Spain’s northeast region of Catalonia holds elections Sunday. Its regional president, Artur Mas, says if he wins a majority, he’ll hold a referendum on independence from Spain.
Catalans have long had their own sense of national identity, but break-away fever is at an all time high. Many Catalans feel they pay too much in taxes, and would do better economically on their own.
But Catalans don’t just live in Spain. About a half million French Catalans live in “Northern Catalonia,” across the Pyrenees in southern France.
Outside a stationary store in the regional capital, Perpignan, red and yellow striped Catalan flags flap in the breeze. You might think it’s a political statement, but the store owner, Frederique Abribas, says he also sells French flags. Abribas is a French Catalan but he doesn’t pay much attention to Spanish Catalonia’s independence drive.
“I was born here,” Abribas says, “and this region has been part of France since 1659.”
That’s when France and Spain signed the Treaty of the Pyrenees, essentially granting France the sliver of Catalan territory on its side of the mountains.
“This idea of Spanish Catalan independence isn’t new,” Abribas said. “This is a history that belongs to those on the other side of the border.”
On Spain’s side, excitement over Sunday’s vote is palpable. Spanish Catalans feel they’ve never been closer to independence. Recently, nearly two million people marched in favor of it in the streets of Barcelona.
But French Catalans are largely indifferent, in large part, because they feel French. Catalan, too, but mainly French. Key to that has been language. In Spain, Catalans have defended their language for centuries. Since the 1970s Catalan has been the language in public schools.
In France, only about 1 in 5 people use Catalan daily and even fewer can read it and write it, says Jaume Pol, Perpignan’s Catalan Affairs counselor.
“We have lost the Catalan language,” Pol said. “There is only one official language in France, and that is French, period.”
After the French revolution in the late 18th century, the state set out to put a public school in every village. Teachers were referred to as soldiers of the republic, with a mission to build a cohesive French identity. It worked.
That, coupled with France’s relative prosperity, has made it highly unlike that a Catalan independence movement would ever take root here.
That’s not to say French Catalans aren’t proud of their culture and language. Last spring, some 7,000 French Catalans gathered on this same square. They made a video which takes you on a sort of staged stroll through French Catalan history and culture. The lyrics are all about the love of Catalan.
For most Catalans here, preserving the language, and staying French isn’t a contradiction.
For most Catalans.
On a recent afternoon the leaders of Els Amics de Catalunya, or Friends of Catalonia, held a meeting. Some are organizing a bus ride to Barcelona to witness Sunday’s historic vote. Others, like Jordi Vera, a city councilor in Perpignan, are trying to convince fellow French Catalans that an independent Catalan state next door would be great news here.

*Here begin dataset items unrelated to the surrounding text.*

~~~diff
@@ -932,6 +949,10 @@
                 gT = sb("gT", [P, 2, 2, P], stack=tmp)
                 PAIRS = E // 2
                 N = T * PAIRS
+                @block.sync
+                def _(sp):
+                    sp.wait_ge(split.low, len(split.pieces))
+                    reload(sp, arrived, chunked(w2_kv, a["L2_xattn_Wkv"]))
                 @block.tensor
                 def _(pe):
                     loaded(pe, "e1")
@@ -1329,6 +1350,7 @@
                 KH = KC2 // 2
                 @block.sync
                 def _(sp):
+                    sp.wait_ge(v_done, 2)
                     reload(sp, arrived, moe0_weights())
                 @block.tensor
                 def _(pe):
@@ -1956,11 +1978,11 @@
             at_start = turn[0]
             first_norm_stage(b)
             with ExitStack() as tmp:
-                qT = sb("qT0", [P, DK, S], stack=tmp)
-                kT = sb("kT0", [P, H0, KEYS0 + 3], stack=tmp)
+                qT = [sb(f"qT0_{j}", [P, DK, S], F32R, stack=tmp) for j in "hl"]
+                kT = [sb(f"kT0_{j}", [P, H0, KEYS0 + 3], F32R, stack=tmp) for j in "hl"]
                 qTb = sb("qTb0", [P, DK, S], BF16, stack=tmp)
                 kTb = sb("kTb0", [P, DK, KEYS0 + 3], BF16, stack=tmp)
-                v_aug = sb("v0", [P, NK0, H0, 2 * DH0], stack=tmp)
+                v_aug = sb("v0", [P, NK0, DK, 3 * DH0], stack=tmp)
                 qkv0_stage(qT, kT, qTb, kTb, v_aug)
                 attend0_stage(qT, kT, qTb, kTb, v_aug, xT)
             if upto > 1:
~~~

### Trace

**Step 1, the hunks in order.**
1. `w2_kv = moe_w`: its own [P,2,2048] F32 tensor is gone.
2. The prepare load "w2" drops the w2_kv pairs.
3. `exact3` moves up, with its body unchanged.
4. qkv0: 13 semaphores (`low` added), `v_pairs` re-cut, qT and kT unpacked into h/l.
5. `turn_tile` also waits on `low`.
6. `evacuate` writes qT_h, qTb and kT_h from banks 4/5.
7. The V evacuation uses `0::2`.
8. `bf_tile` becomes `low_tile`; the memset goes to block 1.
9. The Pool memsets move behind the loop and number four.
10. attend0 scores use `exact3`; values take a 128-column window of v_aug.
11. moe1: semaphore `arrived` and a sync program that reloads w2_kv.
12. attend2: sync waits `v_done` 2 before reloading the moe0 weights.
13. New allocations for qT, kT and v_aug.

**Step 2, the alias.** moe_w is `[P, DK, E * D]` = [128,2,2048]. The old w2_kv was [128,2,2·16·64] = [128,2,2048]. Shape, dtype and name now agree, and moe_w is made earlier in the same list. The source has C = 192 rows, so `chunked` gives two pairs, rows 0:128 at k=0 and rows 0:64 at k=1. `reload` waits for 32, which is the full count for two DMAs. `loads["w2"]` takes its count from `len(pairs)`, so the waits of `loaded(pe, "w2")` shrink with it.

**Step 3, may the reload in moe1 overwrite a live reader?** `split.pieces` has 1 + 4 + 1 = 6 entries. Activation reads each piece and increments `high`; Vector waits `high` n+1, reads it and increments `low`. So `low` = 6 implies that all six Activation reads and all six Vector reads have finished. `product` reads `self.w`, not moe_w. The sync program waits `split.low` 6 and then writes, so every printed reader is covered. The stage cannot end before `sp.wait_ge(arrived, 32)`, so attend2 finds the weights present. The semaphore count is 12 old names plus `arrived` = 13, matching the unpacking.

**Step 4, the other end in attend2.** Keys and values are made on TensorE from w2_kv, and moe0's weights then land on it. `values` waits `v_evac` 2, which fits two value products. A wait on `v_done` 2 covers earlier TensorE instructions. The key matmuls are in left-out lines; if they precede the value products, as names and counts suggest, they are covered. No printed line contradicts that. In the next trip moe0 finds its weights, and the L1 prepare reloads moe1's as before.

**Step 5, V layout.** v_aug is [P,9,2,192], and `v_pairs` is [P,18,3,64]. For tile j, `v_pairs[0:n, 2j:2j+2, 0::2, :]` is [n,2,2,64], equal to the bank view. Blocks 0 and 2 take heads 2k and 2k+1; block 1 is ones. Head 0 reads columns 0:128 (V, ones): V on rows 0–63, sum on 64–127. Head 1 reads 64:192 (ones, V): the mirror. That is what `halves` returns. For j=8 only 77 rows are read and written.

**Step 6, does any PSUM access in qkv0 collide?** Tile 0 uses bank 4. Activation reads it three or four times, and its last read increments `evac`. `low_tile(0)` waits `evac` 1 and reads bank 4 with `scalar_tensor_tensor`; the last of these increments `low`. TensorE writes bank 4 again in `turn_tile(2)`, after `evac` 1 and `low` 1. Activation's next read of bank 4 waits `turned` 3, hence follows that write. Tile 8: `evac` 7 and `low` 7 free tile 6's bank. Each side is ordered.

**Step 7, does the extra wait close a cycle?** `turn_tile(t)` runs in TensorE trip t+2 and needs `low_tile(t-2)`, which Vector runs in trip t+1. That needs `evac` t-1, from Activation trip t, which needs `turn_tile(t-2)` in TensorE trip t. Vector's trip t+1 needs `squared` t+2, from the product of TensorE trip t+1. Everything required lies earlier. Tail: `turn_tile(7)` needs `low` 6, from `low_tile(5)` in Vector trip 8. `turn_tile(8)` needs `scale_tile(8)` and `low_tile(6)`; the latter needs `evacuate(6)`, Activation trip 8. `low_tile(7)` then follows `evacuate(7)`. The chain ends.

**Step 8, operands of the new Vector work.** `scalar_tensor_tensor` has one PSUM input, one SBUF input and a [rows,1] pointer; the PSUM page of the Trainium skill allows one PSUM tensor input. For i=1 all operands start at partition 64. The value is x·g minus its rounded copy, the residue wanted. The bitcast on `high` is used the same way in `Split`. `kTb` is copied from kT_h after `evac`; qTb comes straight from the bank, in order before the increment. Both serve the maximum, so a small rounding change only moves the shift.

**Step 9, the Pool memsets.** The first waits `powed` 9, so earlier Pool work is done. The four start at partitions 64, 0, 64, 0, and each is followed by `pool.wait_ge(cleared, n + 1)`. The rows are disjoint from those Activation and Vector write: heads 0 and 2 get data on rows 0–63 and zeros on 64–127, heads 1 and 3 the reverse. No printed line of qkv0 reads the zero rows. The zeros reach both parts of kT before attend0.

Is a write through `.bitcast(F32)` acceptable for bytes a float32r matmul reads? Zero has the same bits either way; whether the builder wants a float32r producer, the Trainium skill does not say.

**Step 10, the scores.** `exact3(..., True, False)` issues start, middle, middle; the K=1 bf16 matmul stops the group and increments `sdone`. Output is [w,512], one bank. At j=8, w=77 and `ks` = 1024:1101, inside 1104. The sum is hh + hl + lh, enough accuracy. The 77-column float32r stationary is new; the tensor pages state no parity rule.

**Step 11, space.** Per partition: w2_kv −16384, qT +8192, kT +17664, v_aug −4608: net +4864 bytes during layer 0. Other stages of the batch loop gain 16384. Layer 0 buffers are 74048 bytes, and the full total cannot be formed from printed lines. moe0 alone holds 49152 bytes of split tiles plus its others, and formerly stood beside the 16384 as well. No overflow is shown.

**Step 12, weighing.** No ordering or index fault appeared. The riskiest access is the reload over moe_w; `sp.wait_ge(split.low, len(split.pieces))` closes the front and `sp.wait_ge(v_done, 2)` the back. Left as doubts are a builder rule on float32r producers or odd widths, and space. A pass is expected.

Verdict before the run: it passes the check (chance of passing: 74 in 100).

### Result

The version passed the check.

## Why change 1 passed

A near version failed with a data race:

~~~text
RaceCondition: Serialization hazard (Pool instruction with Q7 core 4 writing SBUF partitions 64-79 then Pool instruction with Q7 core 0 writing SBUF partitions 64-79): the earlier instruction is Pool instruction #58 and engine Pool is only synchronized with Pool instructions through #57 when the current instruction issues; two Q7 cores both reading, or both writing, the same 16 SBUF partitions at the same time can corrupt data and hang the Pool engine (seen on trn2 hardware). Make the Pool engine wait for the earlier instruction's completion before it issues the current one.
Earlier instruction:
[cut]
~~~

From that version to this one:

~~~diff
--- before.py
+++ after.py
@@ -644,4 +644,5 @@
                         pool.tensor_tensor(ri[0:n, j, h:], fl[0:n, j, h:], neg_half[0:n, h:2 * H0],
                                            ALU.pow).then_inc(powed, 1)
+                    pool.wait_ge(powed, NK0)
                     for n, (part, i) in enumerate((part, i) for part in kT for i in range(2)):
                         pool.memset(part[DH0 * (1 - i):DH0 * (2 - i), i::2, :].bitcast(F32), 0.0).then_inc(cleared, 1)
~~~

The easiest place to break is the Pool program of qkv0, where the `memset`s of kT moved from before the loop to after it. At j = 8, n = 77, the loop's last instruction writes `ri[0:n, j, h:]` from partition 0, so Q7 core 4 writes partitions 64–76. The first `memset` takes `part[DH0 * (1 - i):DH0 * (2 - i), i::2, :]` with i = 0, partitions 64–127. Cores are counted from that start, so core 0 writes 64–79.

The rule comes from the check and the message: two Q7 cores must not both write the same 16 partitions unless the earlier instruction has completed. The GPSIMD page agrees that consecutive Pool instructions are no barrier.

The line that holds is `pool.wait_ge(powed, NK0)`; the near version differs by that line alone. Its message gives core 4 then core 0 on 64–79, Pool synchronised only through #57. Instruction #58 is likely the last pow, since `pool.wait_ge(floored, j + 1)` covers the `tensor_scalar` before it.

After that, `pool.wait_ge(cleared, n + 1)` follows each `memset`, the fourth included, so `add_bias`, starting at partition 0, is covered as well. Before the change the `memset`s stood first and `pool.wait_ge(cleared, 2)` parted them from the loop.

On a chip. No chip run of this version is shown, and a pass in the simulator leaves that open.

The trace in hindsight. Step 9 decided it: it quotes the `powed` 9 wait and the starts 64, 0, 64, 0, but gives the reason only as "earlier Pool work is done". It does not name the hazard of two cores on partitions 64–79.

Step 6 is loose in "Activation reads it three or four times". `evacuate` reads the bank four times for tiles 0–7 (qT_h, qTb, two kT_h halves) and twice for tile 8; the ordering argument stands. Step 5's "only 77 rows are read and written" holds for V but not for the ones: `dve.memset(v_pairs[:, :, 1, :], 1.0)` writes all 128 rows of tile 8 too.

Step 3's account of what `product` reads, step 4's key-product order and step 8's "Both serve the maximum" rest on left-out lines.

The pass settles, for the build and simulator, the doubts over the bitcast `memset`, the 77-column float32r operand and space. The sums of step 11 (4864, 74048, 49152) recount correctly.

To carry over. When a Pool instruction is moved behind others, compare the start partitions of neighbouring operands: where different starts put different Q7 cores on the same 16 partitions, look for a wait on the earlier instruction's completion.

“If Spanish Catalonia is independent,” Vera said, “it would have more economic resources. That means more money for cultural exchanges across our border but also for our economy. There’d be a new synergy that’s never existed before.”
Friends of Catalonia only has a few dozen members, but the group’s ultimate aim is to see a Catalan state that includes all Catalan people, including them.
Dreaming that dream, though, can be frustrating, according to a local artist, Eric Forcada. He and some colleagues have formed a collective called Mirmanda. Their goal, as governments, politicians and activists squabble over borders, is to transcend them altogether.
They urge Catalan artists everywhere to join together, no matter how Spanish Catalonia votes on Sunday.